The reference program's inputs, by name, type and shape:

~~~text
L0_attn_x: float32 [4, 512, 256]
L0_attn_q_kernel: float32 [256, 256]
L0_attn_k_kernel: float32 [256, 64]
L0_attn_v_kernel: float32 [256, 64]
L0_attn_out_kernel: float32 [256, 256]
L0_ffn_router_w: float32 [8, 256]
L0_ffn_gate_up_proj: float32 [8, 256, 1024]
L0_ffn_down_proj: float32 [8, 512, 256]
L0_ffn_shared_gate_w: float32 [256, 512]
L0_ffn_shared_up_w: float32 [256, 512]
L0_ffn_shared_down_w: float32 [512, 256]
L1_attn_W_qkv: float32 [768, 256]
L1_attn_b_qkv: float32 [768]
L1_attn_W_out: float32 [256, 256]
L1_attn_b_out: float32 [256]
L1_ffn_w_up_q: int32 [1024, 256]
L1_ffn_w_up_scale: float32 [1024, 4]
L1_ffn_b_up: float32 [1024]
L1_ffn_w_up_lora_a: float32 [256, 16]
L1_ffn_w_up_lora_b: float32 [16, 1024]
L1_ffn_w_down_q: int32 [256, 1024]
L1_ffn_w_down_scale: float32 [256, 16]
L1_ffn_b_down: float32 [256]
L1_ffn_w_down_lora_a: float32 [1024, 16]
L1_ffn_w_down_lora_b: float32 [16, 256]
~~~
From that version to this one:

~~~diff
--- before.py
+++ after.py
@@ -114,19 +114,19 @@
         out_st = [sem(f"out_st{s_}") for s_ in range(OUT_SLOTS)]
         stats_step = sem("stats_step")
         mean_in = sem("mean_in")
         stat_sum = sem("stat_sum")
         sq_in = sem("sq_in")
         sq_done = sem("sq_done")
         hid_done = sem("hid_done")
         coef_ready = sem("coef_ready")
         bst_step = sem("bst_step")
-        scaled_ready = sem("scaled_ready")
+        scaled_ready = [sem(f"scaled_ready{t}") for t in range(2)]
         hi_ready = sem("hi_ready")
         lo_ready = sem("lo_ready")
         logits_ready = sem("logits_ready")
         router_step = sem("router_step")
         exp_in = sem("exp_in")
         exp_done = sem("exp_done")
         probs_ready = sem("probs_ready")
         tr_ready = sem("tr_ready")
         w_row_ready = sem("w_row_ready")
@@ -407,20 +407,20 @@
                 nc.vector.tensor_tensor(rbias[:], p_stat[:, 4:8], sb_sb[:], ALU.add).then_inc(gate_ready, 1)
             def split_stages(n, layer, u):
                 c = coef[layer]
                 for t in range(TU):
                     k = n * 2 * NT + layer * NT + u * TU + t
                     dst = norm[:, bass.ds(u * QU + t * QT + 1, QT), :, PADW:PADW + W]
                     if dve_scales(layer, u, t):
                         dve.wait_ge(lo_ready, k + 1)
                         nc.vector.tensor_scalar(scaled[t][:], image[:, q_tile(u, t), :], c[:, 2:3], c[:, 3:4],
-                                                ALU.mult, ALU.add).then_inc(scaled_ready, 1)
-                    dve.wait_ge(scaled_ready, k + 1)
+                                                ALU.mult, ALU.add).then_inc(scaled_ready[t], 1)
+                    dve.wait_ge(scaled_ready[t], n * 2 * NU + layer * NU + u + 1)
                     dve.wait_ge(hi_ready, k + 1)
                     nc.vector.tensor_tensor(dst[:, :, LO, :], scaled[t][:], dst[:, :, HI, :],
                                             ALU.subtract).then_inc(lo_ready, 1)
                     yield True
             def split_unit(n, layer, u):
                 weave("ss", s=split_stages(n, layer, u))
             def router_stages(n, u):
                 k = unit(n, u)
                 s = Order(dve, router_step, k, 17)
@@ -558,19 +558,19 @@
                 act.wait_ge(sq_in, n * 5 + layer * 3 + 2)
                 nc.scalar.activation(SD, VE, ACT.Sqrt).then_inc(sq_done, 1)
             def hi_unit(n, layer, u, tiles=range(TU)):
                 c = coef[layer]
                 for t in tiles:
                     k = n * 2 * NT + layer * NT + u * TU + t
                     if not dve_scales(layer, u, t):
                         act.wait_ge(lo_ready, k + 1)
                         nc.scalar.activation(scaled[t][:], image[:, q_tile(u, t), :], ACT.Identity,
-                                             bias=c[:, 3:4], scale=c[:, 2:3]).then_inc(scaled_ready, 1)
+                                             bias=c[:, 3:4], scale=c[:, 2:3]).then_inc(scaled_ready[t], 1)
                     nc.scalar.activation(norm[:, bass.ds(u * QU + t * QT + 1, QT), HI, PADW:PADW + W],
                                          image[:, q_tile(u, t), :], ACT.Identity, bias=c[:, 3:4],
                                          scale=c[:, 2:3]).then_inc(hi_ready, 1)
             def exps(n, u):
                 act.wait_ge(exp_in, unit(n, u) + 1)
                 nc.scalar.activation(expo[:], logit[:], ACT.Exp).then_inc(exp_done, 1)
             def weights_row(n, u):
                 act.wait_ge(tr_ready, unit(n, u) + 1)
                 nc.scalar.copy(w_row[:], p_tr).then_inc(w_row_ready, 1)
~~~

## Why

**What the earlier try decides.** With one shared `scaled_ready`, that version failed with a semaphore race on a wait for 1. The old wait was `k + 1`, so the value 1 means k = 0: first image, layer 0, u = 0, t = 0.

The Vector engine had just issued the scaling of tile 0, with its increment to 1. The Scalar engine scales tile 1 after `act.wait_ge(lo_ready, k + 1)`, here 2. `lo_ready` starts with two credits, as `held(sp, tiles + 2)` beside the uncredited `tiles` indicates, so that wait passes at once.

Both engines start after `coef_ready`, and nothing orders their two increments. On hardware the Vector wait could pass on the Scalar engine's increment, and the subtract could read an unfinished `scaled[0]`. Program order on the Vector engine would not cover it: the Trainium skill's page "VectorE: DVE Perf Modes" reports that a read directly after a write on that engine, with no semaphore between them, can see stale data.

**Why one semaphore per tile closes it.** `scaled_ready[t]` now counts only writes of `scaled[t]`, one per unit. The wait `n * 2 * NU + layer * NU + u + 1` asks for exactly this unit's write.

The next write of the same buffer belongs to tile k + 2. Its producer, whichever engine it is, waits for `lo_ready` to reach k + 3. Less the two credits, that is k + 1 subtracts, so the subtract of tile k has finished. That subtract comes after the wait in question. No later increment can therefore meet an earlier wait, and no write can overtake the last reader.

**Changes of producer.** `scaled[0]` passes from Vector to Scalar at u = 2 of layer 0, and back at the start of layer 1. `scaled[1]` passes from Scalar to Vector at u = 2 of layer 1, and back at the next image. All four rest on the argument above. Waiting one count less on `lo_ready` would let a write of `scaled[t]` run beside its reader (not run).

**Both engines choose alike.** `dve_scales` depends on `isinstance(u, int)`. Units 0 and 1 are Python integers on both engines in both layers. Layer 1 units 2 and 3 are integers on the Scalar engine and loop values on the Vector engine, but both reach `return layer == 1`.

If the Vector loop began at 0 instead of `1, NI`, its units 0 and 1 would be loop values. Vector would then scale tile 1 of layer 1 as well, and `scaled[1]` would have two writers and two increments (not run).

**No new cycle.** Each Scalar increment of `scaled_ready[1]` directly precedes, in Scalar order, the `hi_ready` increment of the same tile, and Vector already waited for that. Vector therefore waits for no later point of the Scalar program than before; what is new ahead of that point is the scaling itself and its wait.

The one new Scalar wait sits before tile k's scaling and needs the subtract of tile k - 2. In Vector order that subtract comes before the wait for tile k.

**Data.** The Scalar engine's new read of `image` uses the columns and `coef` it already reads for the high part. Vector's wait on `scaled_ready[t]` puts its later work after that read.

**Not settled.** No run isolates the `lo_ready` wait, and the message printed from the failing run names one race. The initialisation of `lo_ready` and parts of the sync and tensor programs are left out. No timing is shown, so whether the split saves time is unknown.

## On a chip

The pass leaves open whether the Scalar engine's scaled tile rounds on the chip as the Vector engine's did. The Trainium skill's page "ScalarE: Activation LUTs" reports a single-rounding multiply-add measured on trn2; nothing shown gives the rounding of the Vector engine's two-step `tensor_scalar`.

_ _ _ _

● Instructions for the task: Please go through the data above and copy every line that has the word "whether".

● Response to the task:
**Not settled.** No run isolates the `lo_ready` wait, and the message printed from the failing run names one race. The initialisation of `lo_ready` and parts of the sync and tensor programs are left out. No timing is shown, so whether the split saves time is unknown.
The pass leaves open whether the Scalar engine's scaled tile rounds on the chip as the Vector engine's did. The Trainium skill's page "ScalarE: Activation LUTs" reports a single-rounding multiply-add measured on trn2; nothing shown gives the rounding of the Vector engine's two-step `tensor_scalar`.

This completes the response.